Ashton goes a step further in Chapter 2 by asserting that not only is creating the same as ordinary thinking, but thinking is like walking: everyone does it in the same way. He traces this back to an academic named Otto Selz in Berlin during the Weimar Republic, whose ideas bore fruit in America via researchers Karl Duncker and David Krech. Duncker published his book On Problem Solving in 1935, which showed how innovative solutions required step-by-step thinking rather than a flash of insight.

To test this, Duncker had given high school students a number of problems to solve. The most famous is known as the “Candle Problem” or the “Box Problem.” Students had to figure out how to attach a candle to a wooden door so that it burns normally if all they had was a candle, some tacks, and a box of matches. The solution lies in thinking about the box of matches in a way that is different from its intended use: empty the box, tack it to the door, and stand the candle up in it. The fact that most people don’t figure this out shows that “old ideas obstruct new ones” (32). Later studies with the same problem had the subjects say their thought process out loud, and they all worked the same way, moving in small steps from the known to the new.

Duncker claimed that creating started with one of two question: “‘Why doesn’t it work?’ or, ‘What should I change to make it work?’” (44). Sometimes it’s not obvious that something is not working, and Ashton cautions against complacency. This, he says, was the brilliance of Steve Jobs of Apple Computers: He was never satisfied and constantly tried to improve upon products that appeared to be successful. Some think that having a really good idea to begin with makes Duncker’s questions moot, but Ashton argues that an idea is different from creation because the latter is the result of action. A famous example is the Wright brothers. Many people thought of human flight before they did, but only they were able to work through the solution step by step to successfully make it happen: That’s creation.

Preface-Chapter 2 Analysis

These opening chapters present Ashton’s main theme and the book’s overall thesis: that creativity is a natural human trait and the result of hard work rather than mystical inspiration. The Preface serves to introduce this “creativity myth” as well as Ashton’s early belief in it. This helps the reader to identify with him before he presents his “conversion experience” and explains why this widespread myth is wrong.

Once Ashton reveals the work that caused him to rethink creativity, he explains his new perspective in detail in the first two chapters. First, he works to convince readers that creating is ordinary—in fact, inherent in humans. He explains that about 50,000 years ago Homo sapiens began to improve upon tools that had been largely unchanged for hundreds of thousands of years. No one knows why, according to Ashton, but ever since then, creating new things is a part of our DNA. He gives ample examples of things most people probably take for granted that are proof of the creative nature of humans.

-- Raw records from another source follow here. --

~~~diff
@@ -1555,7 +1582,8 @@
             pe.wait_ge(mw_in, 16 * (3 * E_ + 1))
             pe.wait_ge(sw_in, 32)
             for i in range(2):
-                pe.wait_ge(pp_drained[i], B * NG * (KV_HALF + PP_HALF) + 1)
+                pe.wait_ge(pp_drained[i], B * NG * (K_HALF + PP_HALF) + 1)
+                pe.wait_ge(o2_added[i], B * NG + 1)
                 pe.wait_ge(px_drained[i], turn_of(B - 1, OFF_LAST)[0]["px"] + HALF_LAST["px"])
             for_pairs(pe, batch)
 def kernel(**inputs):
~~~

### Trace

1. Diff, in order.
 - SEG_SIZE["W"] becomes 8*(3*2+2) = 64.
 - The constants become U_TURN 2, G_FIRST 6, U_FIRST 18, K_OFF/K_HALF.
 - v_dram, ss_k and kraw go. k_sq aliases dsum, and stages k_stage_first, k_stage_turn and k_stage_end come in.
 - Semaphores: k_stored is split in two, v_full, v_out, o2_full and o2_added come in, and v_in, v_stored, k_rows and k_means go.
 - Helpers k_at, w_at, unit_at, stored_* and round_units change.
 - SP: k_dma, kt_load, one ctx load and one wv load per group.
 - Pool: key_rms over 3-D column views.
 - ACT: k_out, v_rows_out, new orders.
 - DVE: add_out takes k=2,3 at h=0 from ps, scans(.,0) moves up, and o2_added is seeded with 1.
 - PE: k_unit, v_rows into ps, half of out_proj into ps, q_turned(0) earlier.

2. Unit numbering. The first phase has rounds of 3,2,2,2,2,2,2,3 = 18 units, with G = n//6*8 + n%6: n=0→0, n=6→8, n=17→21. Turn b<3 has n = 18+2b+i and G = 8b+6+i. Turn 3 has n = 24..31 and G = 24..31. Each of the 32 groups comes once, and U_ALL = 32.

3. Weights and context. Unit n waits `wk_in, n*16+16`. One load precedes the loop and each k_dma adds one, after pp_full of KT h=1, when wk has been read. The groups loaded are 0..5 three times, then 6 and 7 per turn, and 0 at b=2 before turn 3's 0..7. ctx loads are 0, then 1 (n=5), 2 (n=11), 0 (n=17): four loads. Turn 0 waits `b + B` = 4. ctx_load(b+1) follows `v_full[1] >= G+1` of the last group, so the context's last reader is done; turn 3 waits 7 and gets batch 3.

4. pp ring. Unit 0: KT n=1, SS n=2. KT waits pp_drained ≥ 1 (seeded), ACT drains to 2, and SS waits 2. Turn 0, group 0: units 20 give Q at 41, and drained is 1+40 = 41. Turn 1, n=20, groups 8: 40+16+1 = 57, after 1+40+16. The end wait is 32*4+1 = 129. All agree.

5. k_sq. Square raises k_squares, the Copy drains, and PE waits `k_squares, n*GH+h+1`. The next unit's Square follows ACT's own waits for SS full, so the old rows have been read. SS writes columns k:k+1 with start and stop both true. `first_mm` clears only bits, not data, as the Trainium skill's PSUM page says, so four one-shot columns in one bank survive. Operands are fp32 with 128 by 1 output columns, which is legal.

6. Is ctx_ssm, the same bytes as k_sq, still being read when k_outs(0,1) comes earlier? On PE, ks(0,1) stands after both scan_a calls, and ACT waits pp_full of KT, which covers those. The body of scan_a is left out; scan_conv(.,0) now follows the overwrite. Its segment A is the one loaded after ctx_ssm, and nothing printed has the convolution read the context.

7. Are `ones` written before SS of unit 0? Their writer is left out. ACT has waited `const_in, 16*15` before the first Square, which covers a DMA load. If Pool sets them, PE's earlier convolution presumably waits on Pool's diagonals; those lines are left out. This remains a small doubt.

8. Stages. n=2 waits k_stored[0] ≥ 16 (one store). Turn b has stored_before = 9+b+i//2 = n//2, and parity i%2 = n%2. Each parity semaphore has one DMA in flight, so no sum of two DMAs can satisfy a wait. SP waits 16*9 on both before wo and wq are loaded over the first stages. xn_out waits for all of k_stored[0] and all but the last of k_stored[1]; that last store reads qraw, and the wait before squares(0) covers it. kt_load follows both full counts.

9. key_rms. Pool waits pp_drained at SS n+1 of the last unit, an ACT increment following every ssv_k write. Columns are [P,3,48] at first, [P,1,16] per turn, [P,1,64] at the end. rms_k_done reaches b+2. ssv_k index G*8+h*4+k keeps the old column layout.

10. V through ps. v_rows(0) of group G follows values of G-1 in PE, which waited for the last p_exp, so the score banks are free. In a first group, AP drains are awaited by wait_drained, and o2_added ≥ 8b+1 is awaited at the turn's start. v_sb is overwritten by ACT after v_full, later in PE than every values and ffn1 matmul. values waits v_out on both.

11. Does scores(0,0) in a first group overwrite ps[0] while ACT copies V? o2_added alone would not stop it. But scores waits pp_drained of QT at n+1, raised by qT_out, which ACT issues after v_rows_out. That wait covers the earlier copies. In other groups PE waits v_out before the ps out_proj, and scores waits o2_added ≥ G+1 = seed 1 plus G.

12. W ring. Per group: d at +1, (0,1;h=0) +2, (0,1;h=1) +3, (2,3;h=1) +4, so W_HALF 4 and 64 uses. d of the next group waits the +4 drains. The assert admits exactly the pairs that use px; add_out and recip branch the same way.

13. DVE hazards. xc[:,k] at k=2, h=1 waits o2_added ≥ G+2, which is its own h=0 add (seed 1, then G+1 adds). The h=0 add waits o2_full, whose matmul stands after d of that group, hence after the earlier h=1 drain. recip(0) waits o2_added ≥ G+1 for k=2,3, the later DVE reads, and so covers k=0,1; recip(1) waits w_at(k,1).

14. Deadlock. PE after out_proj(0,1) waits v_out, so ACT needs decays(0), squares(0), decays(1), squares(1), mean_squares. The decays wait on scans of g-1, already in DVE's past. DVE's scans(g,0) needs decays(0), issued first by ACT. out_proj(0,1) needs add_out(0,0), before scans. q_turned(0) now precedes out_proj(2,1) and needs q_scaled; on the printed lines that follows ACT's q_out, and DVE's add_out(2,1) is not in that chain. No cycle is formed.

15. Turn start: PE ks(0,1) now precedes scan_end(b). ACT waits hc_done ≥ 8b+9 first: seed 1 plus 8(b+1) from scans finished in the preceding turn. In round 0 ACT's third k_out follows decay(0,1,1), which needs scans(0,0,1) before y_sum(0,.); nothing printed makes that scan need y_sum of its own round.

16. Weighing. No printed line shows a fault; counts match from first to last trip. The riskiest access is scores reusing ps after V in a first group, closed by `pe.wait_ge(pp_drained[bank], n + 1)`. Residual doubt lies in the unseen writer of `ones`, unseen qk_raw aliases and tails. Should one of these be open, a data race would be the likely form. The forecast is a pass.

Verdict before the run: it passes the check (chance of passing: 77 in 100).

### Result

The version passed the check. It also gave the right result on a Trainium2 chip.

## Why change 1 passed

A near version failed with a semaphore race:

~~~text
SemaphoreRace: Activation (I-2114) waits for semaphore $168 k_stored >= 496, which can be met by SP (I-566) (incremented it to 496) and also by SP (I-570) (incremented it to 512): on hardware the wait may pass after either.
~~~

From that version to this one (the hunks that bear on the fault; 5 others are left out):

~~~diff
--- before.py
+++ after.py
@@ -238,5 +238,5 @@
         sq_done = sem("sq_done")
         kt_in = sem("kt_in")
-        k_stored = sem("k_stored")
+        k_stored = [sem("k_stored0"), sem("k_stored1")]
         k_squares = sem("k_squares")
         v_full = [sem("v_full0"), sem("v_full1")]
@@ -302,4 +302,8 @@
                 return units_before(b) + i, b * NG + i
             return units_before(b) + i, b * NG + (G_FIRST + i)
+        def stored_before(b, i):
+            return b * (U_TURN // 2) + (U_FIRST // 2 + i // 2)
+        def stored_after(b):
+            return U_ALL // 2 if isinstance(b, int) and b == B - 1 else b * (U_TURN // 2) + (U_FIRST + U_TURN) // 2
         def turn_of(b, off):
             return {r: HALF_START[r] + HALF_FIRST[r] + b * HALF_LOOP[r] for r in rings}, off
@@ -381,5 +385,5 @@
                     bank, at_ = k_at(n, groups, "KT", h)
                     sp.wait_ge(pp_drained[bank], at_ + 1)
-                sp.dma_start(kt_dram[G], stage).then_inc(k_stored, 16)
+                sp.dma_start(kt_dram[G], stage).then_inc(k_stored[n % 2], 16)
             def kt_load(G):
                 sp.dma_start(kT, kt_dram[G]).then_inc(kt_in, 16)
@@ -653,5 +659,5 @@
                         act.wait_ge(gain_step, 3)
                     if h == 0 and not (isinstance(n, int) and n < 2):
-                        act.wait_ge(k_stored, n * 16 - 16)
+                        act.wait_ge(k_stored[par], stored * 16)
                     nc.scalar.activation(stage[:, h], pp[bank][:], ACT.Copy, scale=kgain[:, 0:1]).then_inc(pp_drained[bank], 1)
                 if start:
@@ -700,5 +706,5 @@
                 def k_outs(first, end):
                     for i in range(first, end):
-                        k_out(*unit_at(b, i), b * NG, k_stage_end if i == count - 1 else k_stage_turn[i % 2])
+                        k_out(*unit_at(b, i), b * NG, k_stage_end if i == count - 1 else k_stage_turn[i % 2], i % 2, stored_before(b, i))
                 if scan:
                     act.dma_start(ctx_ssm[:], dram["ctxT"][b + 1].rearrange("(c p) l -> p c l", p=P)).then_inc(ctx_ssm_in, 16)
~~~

The second chapter uses research to illustrate that being creative takes no special skills. It’s one and the same with thinking, and the process for doing it is the same for everyone, just like walking. There is no “trick” to it or magical “aha!” moment—just ordinary step after ordinary step. Both chapters are heavy on research, but especially Chapter 2. The author wants to emphasize that his ideas about creativity are not merely opinion but backed up by extensive research. In fact, he bolsters them with “failed” research as well. Many people have tried to prove a link between intelligence and creativity (to establish the notion of “genius”) but have failed. After presenting his main theme in the Preface and first two chapters, Ashton then branches off into other aspects of the creative process in the remaining chapters.